Prof. Dr. Lorenz Hurni
Institute of Cartography
ETH Zürich

Project > Methodologies > Oceanographic and Geophysical Surveys

Oceanographic and Geophysical Surveys

The Ocean Floor Mapping System Using Sea Beam
Sea Floor Seismic Reflection Soundings (Generation of a Local Velocity Model)
Seismic Monitoring (The Generation of a Regional Velocity Model)
Seismic Activity and Monitoring within the Kos - Yali - Nisyros - Tilos Volcanic Field
Gravity and magnetic surveys within the Kos - Yali - Nisyros - Tilos volcanic field
The GPS network

The GPS network

The Global Positioning System (GPS) has also been applied on Nisyros for the surveillance of the Kos - Yali - Nisyros - Tilos volcanic field. Since Nisyros is a small island, an accuracy of ±5 mm for the horizontal, and ±10 mm for the vertical direction is expected.

Fig.18

Fig.18 GPS Network for the Nisyros Volcano surveillance. National Kapodistrian University of Athens (Greece), Department of Geophysics and Geothermics (NKUA)
(Click on image to enlarge).

A geodetic GPS network consisting of 17 stations was established in the area in June 1997. Fifteen of these were established on Nisyros and two on Kos (Fig. 17 and 18). The settlement of the GPS stations in Nisyros was principally based on the need for a homogeneous coverage.

The mean distance between two stations is approximately 2 km. The stations established on Kos served two purposes: First, they contribute to the study of the ground deformation in a regional sense, and second, one station on the eastern part was used as the reference base for the rest of the stations.

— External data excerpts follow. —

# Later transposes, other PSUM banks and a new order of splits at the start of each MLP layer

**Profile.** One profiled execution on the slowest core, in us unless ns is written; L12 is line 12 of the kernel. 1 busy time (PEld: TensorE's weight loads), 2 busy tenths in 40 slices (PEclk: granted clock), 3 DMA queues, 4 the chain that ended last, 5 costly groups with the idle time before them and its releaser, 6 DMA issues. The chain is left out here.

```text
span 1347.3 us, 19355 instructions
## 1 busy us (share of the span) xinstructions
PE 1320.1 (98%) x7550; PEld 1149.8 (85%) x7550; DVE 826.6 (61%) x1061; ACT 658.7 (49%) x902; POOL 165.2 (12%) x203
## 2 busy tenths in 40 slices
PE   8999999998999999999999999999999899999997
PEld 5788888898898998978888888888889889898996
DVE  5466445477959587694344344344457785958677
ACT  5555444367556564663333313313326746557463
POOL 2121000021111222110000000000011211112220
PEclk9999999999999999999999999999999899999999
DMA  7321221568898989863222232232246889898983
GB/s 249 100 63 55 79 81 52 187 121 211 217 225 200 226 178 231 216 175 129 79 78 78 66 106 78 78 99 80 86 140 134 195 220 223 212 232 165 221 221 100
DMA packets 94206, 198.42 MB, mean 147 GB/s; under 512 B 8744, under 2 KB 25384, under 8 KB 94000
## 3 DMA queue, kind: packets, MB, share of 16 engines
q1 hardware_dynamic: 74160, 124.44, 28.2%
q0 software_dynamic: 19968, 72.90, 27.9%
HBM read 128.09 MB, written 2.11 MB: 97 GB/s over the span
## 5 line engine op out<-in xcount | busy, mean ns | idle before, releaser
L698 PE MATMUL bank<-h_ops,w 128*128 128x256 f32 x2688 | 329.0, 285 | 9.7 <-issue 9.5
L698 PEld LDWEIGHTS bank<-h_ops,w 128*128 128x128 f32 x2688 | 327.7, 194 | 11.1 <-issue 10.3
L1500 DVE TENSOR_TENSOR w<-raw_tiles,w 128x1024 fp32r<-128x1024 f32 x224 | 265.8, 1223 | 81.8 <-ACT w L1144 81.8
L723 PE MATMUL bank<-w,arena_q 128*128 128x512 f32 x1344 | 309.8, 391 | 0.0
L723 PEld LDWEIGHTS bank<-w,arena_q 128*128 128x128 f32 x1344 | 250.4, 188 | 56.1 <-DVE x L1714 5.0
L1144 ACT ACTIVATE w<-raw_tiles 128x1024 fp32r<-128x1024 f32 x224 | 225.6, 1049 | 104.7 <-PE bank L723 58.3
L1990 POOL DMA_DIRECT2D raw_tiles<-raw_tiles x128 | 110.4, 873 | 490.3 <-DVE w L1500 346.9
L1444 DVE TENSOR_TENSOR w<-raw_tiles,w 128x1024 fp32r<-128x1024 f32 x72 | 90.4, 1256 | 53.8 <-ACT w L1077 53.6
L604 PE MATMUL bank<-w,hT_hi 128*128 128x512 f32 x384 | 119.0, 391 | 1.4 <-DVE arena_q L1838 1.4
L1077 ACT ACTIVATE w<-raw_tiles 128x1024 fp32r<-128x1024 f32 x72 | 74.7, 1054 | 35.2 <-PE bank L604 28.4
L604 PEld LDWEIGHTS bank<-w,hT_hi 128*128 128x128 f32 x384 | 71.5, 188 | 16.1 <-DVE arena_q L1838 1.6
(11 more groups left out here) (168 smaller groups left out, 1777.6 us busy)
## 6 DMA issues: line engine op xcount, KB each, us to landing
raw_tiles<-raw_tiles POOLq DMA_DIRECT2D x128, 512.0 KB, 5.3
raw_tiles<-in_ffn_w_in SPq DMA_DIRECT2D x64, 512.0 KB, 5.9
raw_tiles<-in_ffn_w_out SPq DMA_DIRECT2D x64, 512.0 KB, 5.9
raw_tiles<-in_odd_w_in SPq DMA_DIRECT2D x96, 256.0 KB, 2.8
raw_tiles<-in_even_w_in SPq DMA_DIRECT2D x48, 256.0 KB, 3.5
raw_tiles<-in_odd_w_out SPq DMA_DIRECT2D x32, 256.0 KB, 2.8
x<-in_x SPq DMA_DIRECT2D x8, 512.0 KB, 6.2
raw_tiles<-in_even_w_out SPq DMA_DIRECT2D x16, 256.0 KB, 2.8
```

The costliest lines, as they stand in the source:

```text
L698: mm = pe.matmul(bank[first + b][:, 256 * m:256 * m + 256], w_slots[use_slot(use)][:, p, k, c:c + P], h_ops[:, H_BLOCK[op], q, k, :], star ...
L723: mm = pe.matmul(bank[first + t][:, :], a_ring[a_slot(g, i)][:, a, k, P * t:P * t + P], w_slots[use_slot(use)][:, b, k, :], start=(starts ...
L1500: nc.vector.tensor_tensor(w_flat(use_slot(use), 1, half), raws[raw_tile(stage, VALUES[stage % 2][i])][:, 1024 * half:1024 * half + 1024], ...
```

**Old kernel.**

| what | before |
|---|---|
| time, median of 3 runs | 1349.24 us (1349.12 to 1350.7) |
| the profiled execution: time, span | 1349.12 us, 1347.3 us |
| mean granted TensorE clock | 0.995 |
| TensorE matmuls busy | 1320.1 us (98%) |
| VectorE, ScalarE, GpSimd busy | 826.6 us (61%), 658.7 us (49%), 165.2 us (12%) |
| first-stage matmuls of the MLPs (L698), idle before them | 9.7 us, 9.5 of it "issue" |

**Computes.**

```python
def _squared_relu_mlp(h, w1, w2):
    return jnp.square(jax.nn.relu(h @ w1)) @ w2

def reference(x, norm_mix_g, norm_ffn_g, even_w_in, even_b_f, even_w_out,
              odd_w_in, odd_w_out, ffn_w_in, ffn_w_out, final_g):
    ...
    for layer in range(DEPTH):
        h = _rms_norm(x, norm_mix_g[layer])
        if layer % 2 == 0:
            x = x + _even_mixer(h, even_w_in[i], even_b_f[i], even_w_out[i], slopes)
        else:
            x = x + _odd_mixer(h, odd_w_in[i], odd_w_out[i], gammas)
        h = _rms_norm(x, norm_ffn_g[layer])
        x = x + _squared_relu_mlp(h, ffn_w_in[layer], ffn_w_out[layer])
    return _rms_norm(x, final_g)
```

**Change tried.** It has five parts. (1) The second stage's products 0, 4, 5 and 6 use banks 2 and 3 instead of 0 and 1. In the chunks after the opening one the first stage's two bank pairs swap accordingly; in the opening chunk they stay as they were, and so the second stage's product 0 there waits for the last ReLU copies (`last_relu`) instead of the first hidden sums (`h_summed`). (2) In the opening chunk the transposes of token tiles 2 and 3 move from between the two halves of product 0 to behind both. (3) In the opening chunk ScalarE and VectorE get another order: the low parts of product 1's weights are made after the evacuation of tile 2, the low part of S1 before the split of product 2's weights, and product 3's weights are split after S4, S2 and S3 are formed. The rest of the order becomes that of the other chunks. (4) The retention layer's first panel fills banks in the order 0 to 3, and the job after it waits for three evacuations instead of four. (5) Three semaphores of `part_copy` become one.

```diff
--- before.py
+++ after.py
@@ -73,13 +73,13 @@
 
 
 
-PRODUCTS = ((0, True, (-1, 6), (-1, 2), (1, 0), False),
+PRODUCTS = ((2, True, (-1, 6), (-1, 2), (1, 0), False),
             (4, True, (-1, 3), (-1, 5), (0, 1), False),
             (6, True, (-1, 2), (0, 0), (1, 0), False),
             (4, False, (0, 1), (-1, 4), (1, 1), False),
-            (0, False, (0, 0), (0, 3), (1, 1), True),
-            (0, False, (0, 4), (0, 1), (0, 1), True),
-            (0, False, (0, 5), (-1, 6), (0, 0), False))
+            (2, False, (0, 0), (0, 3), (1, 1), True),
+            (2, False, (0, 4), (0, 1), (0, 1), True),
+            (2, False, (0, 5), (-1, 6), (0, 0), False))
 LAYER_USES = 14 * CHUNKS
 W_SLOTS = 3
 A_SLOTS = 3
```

Magma Chamber Inflation/Deflation Processes - The Mogi Point Source Model

In active volcanic environments, a magma chamber inflation/deflation process model is usually applied to the data. The “Mogi” point source model, which is based on an elastically expanded point source in a half space (called a “Mogi point source”), usually serves to explain the observed deformation in such cases. In the case of Nisyros, the "Mogi model" was applied in order to explain the observed deformation deduced by DGPS measurements (Fig. 19).

Theoretical relative displacements were calculated from the GPS points at varying depths and locations around the centre of the island. The residual of the observed and theoretical displacements was minimized by least squares fitting to find the best fit to the data.

The resulting source according to the best fit of the model was located at a point slightly shifted to the NW from the centre of the island, at a depth of 5.5 ± 0.5 km

The Mogi (red) arrows are expected to point radially outwards from the Mogi source (Fig. 19). It was found that the calculated Mogi displacements for the horizontal component (red arrows) seemed to generally fit quite well the observed displacements (black arrows) in the southern part of the island.

Fig.19

Fig. 19 The Horizontal deformation is represented with the arrows, while the vertical displacement is presented with colour contouring. National Kapodistrian University of Athens (NKUA)
(Click on image to enlarge).

When using the year 1997 as the reference point, the shape of the ground deformation does not significantly change, indicating an "opening up" of the island along the two major faulting zones F1 and F2. The deformation at the NE half of the island was almost to ESE, turning progressively to the SE at its southern part.

At the western half, the direction of deformation was clearly to the SW. Summarizing the results for the whole period of the measurements 1997-2002, a total horizontal displacement of 10-60 mm and vertical displacement ranging from 30-150 mm was observed.

A second Mogi point source was then considered off-shore to explain the observed discrepancies between the NE and NW part of the island.

Taking into consideration the tectonic structure of the sub-marine area north of Nisyros, the presence of major faulting zones north of Nisyros and south of Yali island, and the concentration of shallow seismic activity in that area, a second Mogi point source was finally adopted.

It is located at a depth of 6,500 ± 500 m, and 60 m of the radius of the expanding sphere associated with the source strength parameter. The deformation model at the NW part of the island may be improved by taking into consideration the observed fault motion that took place along the activated fault passing through Mandraki in the 1996 seismic crisis that caused damages to the houses by its distinct displacements.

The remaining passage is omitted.